The problem -> Could you set down exactly the lines in the records below between the line holding "- the finish" and the line holding "### Why the", inclusive?

Data for the task ->
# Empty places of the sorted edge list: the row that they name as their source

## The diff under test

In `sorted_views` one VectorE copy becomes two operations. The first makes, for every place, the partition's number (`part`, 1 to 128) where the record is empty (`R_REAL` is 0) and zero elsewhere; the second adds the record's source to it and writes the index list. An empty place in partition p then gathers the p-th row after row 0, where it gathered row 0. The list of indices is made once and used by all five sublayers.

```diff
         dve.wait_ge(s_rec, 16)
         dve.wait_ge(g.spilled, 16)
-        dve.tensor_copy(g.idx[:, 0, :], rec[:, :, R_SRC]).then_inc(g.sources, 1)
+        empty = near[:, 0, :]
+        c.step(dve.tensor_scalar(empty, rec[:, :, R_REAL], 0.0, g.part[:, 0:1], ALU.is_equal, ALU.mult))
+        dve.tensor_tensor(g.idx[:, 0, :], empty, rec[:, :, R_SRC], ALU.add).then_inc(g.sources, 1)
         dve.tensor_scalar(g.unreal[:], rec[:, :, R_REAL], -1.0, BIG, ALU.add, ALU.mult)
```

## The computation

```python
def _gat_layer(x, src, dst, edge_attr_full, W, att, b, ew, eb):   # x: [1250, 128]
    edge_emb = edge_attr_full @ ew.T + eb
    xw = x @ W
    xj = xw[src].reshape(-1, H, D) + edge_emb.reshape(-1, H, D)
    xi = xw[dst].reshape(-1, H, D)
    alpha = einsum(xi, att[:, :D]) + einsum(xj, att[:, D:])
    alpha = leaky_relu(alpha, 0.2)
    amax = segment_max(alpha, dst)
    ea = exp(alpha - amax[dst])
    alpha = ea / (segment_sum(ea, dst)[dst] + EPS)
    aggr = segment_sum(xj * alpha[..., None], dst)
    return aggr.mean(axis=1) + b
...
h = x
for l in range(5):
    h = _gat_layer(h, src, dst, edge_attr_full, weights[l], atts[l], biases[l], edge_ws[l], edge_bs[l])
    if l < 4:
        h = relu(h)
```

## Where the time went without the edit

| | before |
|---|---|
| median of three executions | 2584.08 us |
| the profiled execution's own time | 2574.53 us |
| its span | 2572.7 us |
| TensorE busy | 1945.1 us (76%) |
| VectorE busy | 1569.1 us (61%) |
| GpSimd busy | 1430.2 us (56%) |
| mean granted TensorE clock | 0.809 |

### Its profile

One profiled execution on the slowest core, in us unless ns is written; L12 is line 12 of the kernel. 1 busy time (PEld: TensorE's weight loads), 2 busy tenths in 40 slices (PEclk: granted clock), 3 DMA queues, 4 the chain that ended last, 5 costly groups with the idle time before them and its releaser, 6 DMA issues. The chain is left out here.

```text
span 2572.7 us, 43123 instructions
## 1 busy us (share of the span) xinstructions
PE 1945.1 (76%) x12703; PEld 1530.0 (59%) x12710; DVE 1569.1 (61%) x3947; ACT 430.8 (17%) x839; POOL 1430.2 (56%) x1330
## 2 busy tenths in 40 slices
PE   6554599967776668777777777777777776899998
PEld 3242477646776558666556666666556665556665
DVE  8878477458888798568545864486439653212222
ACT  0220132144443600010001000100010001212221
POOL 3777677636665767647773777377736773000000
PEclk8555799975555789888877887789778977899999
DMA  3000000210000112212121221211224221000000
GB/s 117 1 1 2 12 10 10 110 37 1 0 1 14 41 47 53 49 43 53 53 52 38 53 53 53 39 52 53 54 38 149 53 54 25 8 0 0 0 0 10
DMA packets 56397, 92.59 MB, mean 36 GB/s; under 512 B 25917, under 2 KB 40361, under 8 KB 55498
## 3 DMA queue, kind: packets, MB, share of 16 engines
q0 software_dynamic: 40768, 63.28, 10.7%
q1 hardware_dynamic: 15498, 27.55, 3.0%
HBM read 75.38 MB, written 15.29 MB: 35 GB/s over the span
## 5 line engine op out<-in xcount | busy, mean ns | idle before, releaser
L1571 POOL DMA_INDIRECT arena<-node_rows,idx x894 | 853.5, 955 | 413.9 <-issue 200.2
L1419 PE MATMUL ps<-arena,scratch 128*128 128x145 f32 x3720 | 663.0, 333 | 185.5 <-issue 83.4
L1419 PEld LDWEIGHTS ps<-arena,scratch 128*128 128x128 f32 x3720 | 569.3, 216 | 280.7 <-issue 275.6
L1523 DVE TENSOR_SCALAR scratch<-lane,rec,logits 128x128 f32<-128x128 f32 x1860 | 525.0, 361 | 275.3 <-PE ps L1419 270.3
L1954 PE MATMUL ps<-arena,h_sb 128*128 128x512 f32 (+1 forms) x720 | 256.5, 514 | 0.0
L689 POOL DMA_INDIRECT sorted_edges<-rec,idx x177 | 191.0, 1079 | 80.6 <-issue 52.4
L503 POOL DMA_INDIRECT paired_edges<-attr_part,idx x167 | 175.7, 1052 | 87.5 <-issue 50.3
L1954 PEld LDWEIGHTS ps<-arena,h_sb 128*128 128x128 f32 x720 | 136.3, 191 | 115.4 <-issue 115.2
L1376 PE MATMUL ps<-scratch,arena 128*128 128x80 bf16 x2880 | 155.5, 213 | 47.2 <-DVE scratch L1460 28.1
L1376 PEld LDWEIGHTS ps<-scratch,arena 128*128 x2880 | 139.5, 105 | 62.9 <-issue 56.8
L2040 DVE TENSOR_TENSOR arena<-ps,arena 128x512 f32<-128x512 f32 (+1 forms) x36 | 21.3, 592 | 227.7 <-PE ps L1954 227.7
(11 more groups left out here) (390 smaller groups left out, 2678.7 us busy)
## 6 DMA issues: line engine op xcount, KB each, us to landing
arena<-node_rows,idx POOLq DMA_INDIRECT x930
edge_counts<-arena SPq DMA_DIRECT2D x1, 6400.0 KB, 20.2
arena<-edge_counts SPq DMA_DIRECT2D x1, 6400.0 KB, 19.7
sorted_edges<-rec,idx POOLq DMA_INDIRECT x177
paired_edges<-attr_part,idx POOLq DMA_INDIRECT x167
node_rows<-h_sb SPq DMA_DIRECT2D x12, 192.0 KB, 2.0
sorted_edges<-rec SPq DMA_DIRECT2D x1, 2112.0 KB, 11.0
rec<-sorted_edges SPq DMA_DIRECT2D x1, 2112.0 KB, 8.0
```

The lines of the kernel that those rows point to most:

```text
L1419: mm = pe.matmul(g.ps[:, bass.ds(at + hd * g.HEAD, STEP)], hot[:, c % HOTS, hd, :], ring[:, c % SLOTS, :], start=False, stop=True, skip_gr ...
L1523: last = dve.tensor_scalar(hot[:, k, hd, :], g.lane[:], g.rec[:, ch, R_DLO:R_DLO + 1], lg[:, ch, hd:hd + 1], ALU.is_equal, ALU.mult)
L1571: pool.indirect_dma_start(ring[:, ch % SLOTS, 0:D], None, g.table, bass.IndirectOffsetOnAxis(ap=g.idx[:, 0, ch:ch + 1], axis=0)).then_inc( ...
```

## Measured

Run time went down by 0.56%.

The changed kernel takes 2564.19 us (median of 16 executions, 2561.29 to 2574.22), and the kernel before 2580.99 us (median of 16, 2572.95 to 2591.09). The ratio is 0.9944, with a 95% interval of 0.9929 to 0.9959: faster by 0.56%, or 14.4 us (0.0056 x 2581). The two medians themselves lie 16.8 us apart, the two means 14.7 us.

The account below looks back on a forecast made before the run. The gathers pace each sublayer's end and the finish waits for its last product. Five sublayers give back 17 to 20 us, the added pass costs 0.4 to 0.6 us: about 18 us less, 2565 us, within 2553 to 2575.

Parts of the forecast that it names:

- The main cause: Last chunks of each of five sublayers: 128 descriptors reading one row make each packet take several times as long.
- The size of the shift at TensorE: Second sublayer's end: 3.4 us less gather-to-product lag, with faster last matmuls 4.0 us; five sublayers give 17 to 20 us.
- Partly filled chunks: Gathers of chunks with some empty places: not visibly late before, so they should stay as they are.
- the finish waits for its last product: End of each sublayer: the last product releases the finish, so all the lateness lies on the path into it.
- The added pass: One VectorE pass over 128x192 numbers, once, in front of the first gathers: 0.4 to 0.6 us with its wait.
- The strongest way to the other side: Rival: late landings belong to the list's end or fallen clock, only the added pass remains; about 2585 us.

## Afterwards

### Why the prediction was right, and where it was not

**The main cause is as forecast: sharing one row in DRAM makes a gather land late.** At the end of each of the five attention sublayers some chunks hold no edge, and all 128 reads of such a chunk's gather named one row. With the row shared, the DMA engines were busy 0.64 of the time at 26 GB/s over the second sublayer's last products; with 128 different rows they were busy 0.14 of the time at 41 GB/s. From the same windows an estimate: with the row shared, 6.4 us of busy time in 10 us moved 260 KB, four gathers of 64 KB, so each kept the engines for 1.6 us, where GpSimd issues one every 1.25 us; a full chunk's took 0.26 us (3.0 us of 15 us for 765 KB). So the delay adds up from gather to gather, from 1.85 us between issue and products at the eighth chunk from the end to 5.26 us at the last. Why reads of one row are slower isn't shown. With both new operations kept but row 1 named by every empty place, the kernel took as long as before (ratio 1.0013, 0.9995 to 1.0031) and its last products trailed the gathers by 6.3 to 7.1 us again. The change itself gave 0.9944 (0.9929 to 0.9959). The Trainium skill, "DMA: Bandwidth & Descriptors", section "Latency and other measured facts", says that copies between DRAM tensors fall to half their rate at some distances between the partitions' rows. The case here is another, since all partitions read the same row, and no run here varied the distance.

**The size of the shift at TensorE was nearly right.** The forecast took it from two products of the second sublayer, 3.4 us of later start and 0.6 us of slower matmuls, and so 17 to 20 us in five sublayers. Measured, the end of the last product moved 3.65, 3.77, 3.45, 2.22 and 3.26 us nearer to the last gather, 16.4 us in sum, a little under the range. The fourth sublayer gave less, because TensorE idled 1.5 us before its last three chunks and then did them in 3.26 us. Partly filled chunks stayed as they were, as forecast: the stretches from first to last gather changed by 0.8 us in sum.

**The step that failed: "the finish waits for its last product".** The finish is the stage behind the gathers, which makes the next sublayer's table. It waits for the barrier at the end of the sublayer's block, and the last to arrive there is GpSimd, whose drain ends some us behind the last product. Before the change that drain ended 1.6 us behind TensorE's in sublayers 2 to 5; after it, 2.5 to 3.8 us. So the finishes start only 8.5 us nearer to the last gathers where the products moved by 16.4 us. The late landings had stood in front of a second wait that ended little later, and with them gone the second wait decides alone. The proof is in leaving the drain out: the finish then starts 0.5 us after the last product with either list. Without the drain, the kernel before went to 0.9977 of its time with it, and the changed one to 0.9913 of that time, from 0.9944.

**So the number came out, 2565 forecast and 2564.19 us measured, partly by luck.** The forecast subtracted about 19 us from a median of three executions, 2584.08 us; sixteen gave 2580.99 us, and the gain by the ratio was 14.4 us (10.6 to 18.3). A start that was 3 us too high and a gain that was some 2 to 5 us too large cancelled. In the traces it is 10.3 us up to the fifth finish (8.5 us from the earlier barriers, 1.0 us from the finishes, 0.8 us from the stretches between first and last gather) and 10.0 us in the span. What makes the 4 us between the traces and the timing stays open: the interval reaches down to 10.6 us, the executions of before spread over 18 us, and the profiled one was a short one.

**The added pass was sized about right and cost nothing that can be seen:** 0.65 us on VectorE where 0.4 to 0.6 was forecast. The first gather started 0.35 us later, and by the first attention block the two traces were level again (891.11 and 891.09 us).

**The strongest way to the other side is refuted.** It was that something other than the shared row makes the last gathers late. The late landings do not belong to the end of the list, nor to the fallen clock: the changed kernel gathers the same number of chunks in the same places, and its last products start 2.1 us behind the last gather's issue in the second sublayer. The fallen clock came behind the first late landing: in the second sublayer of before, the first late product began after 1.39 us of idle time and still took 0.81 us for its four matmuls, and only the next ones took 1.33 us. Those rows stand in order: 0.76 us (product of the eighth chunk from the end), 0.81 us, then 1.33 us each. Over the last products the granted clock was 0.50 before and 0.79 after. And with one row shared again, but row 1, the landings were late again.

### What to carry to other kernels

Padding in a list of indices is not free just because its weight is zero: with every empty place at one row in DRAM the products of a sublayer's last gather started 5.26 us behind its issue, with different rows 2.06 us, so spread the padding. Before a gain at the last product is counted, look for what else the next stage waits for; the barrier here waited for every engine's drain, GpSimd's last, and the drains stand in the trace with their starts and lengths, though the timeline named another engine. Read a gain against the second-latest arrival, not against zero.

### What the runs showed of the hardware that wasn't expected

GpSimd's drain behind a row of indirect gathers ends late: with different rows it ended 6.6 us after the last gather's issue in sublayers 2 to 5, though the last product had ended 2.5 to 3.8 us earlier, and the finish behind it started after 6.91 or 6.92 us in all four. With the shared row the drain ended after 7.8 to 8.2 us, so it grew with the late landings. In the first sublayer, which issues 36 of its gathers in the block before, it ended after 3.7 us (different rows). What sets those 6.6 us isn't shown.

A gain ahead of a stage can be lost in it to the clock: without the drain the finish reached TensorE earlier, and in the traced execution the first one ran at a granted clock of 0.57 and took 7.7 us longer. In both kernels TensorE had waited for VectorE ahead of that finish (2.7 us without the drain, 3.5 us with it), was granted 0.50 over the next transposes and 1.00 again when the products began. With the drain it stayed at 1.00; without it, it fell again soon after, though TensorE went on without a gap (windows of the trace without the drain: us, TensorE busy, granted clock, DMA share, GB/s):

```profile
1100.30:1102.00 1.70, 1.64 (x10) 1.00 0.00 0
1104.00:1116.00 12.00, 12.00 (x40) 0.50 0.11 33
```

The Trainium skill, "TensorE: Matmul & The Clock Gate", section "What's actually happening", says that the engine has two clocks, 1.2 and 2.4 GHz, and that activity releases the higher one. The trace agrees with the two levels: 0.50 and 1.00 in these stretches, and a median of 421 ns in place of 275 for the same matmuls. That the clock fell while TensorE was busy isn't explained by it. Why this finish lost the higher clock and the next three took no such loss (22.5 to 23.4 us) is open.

Reply to the exercise ->
- the finish waits for its last product: End of each sublayer: the last product releases the finish, so all the lateness lies on the path into it.
- The added pass: One VectorE pass over 128x192 numbers, once, in front of the first gathers: 0.4 to 0.6 us with its wait.
- The strongest way to the other side: Rival: late landings belong to the list's end or fallen clock, only the added pass remains; about 2585 us.

## Afterwards

### Why the prediction was right, and where it was not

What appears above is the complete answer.